Многие страницы книги приобретают значение своеобразной семейной педагогики. В них отражены представления о чести и бесчестии, о назначении человека, о преодолении трудностей, о призвании и т. д. Особое значение приобретают многочисленные места писем, касающиеся младшего брата Ники. Это целая педагогическая система взглядов на предназначение человека, на его призвание, на подготовку к жизненным испытаниям. Педагогическое начало — еще одна серьезная грань этой своеобразной книги. «Брату Нике пришлю особое письмо», — пишет Воин Римский-Корсаков уже в начале плавания. В письмах родителям — и забота о младшем брате (деньги для учения и т. д.), и советы, как лучше сформировать его характер. Старший брат видел Нику в будущем морским офицером. «Всего же более интересует меня сообщаемое Вами о Нике. Ему уже 11 лет. В этом возрасте я уже перешел в Морской корпус…»[87]. И вновь: «Ему уже 12-й год, и, надеюсь, характер его достаточно сформировался для того, чтобы выдержать без вреда искус новичка в корпусе»[88]. Не избаловать, научить не только грамоте, но и чести, трудолюбию, умению служить делу, а не лицам, дать твердое нравственное основание — вот о чем пишет Воин Андреевич, нигде не становясь особенно назидательным. Хотя и не без этого. Вот, скажем, реакция старшего брата на слова родителей, что Ника ленится.

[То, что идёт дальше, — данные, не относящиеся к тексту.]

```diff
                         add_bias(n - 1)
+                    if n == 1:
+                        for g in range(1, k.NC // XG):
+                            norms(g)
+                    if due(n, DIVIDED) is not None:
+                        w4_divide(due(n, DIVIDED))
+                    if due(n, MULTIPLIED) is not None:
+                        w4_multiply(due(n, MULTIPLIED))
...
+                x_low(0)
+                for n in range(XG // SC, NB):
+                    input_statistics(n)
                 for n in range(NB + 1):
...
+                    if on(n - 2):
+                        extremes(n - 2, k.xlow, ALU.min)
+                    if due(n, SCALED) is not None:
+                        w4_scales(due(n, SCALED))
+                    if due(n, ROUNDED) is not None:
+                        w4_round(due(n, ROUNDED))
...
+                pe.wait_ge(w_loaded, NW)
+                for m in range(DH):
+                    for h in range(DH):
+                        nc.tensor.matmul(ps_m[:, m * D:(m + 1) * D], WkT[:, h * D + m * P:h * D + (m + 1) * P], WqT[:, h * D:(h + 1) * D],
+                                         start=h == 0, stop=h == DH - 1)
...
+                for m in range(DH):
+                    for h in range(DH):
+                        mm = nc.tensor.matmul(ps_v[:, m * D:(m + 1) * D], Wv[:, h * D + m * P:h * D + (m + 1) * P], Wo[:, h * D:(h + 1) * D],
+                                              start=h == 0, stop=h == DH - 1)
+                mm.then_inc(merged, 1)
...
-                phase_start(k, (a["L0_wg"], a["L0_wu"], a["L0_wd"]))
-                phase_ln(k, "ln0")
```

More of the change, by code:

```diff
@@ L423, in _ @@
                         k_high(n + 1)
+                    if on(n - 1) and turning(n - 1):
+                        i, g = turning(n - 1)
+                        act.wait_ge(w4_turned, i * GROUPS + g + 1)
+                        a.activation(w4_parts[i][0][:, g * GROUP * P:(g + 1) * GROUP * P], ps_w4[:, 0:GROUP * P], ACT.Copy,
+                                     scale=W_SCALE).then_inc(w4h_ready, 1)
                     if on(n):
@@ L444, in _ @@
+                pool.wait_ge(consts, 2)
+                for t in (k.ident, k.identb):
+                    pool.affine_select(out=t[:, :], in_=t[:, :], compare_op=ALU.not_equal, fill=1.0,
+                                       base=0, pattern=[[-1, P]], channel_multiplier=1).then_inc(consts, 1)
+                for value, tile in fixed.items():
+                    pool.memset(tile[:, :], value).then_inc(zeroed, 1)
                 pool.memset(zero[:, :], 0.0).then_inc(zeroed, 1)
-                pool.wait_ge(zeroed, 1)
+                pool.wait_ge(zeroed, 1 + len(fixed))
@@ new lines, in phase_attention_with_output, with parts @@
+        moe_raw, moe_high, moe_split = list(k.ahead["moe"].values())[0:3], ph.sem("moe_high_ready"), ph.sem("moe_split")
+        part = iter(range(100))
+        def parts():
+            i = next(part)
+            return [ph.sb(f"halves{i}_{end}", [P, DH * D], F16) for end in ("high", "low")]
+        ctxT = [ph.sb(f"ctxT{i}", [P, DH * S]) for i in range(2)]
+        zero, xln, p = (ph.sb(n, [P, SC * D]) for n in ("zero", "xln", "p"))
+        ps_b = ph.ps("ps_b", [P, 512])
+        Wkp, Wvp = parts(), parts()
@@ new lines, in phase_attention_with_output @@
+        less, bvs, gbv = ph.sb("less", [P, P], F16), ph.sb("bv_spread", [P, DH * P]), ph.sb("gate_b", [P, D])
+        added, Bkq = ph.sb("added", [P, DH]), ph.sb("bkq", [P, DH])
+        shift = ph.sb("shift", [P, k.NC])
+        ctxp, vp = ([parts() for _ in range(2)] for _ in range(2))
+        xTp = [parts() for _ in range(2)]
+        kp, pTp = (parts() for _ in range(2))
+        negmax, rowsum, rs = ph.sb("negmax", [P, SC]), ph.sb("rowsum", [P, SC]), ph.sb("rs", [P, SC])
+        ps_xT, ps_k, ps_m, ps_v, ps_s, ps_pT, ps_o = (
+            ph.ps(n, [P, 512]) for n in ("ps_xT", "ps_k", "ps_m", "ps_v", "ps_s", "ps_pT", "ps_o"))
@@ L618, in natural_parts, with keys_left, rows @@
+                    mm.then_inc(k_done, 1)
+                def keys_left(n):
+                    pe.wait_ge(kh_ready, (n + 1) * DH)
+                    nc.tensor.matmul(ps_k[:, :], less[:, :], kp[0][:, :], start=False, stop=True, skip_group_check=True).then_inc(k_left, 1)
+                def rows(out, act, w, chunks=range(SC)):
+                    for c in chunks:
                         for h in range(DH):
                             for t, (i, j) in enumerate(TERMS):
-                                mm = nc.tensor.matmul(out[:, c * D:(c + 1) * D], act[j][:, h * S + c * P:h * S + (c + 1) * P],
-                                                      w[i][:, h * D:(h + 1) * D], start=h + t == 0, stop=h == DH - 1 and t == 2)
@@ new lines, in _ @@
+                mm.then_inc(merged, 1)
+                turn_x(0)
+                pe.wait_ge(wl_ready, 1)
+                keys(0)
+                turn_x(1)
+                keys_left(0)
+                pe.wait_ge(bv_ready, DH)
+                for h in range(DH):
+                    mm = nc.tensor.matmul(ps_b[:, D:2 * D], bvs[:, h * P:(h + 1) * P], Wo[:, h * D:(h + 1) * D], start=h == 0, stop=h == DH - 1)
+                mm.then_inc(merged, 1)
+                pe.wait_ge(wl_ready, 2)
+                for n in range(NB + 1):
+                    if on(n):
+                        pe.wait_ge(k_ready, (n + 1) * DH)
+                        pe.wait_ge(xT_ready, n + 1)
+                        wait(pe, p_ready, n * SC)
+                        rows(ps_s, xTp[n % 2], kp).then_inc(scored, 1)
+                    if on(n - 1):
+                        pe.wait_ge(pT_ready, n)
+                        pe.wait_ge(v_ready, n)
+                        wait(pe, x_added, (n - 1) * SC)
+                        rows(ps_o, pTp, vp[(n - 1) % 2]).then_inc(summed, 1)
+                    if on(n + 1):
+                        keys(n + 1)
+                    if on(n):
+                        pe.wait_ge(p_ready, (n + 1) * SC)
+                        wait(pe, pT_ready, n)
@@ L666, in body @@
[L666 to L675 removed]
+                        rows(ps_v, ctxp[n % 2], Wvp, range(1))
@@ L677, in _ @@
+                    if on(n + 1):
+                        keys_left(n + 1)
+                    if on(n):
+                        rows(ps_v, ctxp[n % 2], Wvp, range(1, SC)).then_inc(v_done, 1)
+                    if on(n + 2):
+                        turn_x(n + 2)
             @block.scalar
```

Для Воина эгоизм и лень — смертный грех. «Я здесь имею на глазах очень печальный пример», — и Воин рассказывает о тринадцатилетнем сыне адмирала Лазарева Мише, который всем надоел своей ленью, невниманием и лживостью до того, что все от него отступились. Пример, конечно же, рассчитан на то, что письмо будет прочитано и двенадцатилетнему Нике. Со спартанской строгостью Воин советует родителям не баловать Нику, определять его в корпус. В этих советах проступают черты той дворянской чести, которая была одушевлена служением отечеству. И сам Римский-Корсаков в своих взаимоотношениях с начальством ориентировался на эти нравственные законы: «Приняв себе правилом служить службе, а не лицам, я не позволяю себе ничьей личностью увлекаться до того, чтобы ради того позволить себе какое-нибудь искательство»[89].